Items listed in a dataset:
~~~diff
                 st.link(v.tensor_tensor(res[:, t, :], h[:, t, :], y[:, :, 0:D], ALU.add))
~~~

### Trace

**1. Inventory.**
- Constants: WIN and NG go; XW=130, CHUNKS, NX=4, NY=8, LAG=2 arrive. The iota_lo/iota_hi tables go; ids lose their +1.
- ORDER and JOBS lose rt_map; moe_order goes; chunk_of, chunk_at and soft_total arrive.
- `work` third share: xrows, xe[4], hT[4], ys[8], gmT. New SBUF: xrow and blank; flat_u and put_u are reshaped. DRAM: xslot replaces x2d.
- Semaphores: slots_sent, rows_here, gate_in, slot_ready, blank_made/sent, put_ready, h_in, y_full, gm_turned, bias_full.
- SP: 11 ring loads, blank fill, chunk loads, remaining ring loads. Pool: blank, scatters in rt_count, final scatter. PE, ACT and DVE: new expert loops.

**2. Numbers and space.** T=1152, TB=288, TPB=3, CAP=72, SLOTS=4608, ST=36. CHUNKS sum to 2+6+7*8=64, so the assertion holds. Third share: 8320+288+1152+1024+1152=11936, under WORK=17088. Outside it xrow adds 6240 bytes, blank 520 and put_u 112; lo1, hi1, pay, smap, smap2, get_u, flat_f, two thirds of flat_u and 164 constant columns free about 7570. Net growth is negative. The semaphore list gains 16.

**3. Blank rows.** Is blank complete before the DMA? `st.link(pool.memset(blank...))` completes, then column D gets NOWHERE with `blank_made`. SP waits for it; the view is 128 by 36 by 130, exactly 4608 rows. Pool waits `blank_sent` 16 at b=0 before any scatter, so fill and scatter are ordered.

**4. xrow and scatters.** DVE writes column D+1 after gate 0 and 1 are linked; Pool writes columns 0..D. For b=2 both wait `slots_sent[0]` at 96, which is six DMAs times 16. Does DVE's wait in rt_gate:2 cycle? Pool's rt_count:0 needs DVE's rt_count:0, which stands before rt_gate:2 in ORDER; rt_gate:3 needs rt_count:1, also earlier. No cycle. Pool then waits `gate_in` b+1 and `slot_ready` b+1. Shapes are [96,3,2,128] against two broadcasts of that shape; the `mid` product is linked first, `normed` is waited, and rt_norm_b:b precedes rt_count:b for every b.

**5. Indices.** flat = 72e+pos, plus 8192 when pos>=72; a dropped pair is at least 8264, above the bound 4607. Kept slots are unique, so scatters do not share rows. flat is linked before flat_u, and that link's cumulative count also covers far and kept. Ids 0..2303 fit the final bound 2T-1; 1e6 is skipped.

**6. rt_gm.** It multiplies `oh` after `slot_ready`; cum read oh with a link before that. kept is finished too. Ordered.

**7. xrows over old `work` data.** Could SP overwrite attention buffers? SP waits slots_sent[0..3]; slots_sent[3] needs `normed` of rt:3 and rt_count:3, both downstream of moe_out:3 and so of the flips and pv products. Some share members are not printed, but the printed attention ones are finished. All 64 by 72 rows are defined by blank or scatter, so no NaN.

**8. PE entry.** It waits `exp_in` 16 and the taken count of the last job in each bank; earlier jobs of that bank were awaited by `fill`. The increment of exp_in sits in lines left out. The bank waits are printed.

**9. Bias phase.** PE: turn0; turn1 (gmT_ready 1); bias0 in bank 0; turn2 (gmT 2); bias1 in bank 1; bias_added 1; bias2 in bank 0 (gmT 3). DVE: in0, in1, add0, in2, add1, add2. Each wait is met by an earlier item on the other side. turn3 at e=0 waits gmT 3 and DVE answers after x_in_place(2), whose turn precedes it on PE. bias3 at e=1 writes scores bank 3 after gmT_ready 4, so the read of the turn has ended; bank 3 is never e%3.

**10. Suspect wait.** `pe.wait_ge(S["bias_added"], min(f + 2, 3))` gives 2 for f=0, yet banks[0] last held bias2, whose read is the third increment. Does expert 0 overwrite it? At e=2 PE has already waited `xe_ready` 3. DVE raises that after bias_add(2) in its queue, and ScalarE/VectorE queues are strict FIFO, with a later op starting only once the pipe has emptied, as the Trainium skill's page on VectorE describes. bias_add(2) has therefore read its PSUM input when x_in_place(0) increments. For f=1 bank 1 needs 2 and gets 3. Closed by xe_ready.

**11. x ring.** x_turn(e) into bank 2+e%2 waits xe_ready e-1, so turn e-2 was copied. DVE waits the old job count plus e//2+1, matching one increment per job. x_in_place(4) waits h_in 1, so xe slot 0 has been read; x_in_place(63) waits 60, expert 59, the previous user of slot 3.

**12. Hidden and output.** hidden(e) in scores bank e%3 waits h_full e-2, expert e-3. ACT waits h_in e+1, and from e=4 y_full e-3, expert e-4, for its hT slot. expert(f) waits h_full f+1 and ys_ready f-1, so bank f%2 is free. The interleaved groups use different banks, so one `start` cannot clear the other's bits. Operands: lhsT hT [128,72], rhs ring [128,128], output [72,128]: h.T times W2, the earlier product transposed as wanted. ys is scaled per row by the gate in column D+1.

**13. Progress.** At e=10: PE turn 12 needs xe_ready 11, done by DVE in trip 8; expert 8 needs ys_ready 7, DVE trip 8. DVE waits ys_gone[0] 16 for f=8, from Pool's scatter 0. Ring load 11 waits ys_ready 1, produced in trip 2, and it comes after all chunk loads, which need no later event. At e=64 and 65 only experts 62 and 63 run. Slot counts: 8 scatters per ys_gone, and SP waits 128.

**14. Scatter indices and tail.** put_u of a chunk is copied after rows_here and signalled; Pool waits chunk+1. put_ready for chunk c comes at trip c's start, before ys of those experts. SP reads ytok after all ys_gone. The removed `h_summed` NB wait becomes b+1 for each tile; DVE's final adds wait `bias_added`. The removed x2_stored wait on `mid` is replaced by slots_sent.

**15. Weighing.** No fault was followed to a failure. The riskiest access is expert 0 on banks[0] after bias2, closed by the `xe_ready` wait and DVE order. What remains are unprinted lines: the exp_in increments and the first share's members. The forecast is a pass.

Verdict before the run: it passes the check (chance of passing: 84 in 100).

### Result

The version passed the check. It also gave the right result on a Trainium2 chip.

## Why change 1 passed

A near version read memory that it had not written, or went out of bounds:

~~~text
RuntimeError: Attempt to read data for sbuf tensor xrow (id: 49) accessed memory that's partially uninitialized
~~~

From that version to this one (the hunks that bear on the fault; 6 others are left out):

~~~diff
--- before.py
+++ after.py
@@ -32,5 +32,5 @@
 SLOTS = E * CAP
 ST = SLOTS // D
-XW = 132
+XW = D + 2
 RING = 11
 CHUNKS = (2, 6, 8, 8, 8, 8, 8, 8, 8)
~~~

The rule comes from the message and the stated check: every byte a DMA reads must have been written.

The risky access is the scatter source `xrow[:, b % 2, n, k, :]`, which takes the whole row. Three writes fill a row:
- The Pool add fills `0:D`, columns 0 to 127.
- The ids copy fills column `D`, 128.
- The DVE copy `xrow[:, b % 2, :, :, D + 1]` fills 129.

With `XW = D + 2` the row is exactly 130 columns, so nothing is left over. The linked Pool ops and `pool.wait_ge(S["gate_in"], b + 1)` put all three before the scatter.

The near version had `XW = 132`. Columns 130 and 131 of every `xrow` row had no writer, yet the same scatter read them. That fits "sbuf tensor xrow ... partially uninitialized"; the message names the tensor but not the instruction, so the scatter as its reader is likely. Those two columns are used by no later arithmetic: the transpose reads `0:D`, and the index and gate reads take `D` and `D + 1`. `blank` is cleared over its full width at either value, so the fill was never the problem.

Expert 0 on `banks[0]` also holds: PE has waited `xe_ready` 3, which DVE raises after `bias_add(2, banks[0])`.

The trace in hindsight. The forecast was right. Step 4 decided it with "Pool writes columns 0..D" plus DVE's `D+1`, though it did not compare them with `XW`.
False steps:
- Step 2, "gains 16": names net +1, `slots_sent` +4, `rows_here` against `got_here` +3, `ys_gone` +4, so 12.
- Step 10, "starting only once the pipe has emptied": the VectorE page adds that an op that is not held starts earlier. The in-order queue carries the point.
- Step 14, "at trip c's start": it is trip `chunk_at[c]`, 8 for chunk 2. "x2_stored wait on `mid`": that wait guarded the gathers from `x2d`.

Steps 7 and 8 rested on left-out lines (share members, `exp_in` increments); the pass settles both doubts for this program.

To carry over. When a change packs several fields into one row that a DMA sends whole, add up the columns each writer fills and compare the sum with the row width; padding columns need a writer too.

__Goal of the exercise__:
Please filter the data down to the lines containing the word "final".

__Solution below__:
- SP: 11 ring loads, blank fill, chunk loads, remaining ring loads. Pool: blank, scatters in rt_count, final scatter. PE, ACT and DVE: new expert loops.
**5. Indices.** flat = 72e+pos, plus 8192 when pos>=72; a dropped pair is at least 8264, above the bound 4607. Kept slots are unique, so scatters do not share rows. flat is linked before flat_u, and that link's cumulative count also covers far and kept. Ids 0..2303 fit the final bound 2T-1; 1e6 is skipped.
**14. Scatter indices and tail.** put_u of a chunk is copied after rows_here and signalled; Pool waits chunk+1. put_ready for chunk c comes at trip c's start, before ys of those experts. SP reads ytok after all ys_gone. The removed `h_summed` NB wait becomes b+1 for each tile; DVE's final adds wait `bias_added`. The removed x2_stored wait on `mid` is replaced by slots_sent.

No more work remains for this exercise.